With the influx of PTs and gyms trying to go online, we saw a surge of programs hit the internet like never before.

Some programs were written by juicers for juicers (but they don’t tell you that.)

Some programs were designed with predetermined time frames (30, 60, 90 day challenges)

Challenges became a thing. Every one and their dog started one. Some took their shirts off while in a handstand against a wall (ER visits were higher during that period).

Others did the typical squat and booty challenges that never seem to work.

The fitness industry is plagued with random workouts only designed to break a sweat.

But what happens when you have a client with a performance goal?

Yes you could probably lose 20lbs doing HIIT or boot camps or anything really if you’re eating the right amount of food. But programming for serious athletes with serious goals? That’s a different ball game altogether.

The principles are all the same.

We read, we learn, we get inspired, we borrow from each other.

There’s a plethora of articles and books on the subject free for all knowledge seekers to read.

From fad diets to fasting, to macros, counting calories, eating intuitively, not eating at all, my method, your method, their method. It’s all the same.

We’ve all read the same books, or maybe we haven’t?

Maybe you’re content with a degree. Others perhaps a weekend course.

So then what separate coaches?

Is it the letters after their name?

Is it an expensive university degree?

Is it their naked bodies everywhere on social?

Or is it their Instagram Bio?

If you haven’t realized where I’m going with this, then read on.

The right answer is this. The people.

The people separate the coaches. The good ones, from the bad ones.

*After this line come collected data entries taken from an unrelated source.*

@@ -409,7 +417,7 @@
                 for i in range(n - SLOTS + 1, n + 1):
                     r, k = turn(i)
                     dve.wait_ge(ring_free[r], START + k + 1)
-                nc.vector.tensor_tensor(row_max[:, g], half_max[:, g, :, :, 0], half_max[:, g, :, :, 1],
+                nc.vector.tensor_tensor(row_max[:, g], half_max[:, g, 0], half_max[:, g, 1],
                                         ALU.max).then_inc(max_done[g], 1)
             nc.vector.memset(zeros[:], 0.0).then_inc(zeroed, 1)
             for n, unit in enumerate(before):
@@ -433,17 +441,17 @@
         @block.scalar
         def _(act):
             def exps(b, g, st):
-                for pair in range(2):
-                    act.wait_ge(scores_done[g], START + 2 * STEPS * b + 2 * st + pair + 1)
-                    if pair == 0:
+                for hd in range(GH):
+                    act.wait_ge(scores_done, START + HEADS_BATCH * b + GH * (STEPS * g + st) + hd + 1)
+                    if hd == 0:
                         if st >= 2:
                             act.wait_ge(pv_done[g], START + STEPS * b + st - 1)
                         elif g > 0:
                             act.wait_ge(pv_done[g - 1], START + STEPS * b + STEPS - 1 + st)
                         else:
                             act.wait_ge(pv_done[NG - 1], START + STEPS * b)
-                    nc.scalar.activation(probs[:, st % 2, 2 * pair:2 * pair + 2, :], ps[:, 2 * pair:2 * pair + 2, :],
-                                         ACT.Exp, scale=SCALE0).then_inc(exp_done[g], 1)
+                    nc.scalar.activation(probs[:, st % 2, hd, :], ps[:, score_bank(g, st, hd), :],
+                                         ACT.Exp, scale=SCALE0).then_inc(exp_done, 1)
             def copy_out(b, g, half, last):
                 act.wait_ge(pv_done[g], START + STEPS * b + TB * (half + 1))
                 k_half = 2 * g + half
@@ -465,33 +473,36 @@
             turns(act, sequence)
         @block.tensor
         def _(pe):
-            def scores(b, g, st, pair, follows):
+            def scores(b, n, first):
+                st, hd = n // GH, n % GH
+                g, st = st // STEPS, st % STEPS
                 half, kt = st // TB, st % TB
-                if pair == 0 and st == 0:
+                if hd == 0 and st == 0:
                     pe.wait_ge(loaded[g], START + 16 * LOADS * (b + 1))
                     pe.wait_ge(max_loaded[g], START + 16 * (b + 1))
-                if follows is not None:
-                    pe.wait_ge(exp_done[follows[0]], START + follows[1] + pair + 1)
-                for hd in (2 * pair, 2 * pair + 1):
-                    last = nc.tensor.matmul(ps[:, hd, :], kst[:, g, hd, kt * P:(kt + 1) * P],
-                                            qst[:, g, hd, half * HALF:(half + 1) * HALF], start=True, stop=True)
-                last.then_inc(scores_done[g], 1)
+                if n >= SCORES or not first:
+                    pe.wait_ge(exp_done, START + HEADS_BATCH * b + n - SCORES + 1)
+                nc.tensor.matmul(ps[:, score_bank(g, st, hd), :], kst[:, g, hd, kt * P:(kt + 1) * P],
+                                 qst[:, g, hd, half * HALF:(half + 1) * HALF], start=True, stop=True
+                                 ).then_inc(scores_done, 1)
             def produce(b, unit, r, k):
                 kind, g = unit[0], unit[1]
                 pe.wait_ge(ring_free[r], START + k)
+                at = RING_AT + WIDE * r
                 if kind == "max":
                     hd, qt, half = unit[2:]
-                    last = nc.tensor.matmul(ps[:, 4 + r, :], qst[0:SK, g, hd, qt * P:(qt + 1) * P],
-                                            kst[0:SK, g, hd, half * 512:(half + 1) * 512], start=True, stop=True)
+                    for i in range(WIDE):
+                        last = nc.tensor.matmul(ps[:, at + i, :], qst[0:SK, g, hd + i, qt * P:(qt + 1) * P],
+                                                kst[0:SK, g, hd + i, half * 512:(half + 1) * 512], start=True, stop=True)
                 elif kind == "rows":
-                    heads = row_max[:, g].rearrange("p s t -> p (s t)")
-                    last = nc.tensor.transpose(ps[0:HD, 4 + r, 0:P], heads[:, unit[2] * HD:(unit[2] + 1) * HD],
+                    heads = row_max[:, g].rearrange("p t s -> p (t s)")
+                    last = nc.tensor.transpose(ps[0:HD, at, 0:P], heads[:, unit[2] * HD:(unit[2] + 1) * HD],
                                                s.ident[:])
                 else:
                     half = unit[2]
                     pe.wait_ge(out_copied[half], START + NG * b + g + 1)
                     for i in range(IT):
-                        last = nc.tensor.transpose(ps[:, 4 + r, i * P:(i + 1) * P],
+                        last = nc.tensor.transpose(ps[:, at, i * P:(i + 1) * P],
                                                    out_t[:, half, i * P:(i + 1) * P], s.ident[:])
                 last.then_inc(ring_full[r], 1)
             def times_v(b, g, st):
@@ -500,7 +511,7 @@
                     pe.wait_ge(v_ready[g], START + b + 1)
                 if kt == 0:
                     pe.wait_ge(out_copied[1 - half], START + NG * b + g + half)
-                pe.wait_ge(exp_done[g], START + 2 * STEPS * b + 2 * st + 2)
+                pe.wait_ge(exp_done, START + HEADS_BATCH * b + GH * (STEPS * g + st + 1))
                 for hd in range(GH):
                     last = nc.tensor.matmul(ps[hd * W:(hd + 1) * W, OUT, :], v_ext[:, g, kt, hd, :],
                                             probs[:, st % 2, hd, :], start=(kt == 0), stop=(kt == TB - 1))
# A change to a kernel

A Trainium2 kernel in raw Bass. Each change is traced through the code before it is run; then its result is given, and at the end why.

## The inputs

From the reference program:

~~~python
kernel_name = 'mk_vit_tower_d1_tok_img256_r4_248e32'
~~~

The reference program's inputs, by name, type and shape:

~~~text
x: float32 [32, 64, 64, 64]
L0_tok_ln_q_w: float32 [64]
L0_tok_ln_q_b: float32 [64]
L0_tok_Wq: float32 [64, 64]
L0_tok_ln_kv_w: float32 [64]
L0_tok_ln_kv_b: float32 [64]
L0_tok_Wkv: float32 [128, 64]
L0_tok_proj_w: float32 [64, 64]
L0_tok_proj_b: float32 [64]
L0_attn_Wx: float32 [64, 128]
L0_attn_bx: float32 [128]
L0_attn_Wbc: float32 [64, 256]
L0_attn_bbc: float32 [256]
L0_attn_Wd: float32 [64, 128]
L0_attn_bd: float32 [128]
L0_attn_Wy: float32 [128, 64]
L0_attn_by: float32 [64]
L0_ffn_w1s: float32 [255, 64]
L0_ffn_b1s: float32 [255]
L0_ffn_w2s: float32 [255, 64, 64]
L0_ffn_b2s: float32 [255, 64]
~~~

It’s the client, the student, the athlete, or whatever you like to call them.

It’s your relationship with them. It’s how more human and less robotic your connection seems.

See everybody wants results, but people are not results oriented. You are.

You fear that your value is in the result that you forget about the process, the journey, and the support.

You forget to provide a solid relationship of trust.

You communicate once a week. Barely, or never.

You automate.

You systemise.

But the people aren’t numbers.

They cannot be put into a system.

Yes, they come to you to fix their problems. But being results oriented isn’t enough. You have to be with them in the process.

All programs work (granted you know what you’re doing).

But why did they choose you?

Why do they stick with you?

It always comes back to one thing.

It’s not the program (they don’t care about that)

It’s not the results (at least not entirely)

It’s your relationship with them.

It’s the care.

It’s the trust.

The journey, the process, the service, the support, the bending over backwards, because you appreciate them as humans, not as paying clients. Because you’re invested and genuinely care about them.

You see coaching isn’t just about the right number of sets, reps, exercise variation, intensities, and proper periodization.

It’s not about you standing their counting reps a meter away as they exercise.

Or yelling at them when they’re tired.

Programming cannot fix " I hate this, I really suck I want to stop” or “I can’t move my back I did something wrong” or “I really cannot find the motivation to workout” or “I don’t even know why I’m doing this”.

If you’re a coach in 2021 or want to become one, get ready to step up your game and do more listening, supporting, and communicating.

Spend more time building relationships with your athletes and maybe you’d be ever so lucky as myself and grow wonderful connections with wonderful people.

If you’re struggling with writing programs or your programs are too random, read more books.

If you’re on your phone while your client is working out, maybe you need a different job.

Whatever you do, always try to raise the bar.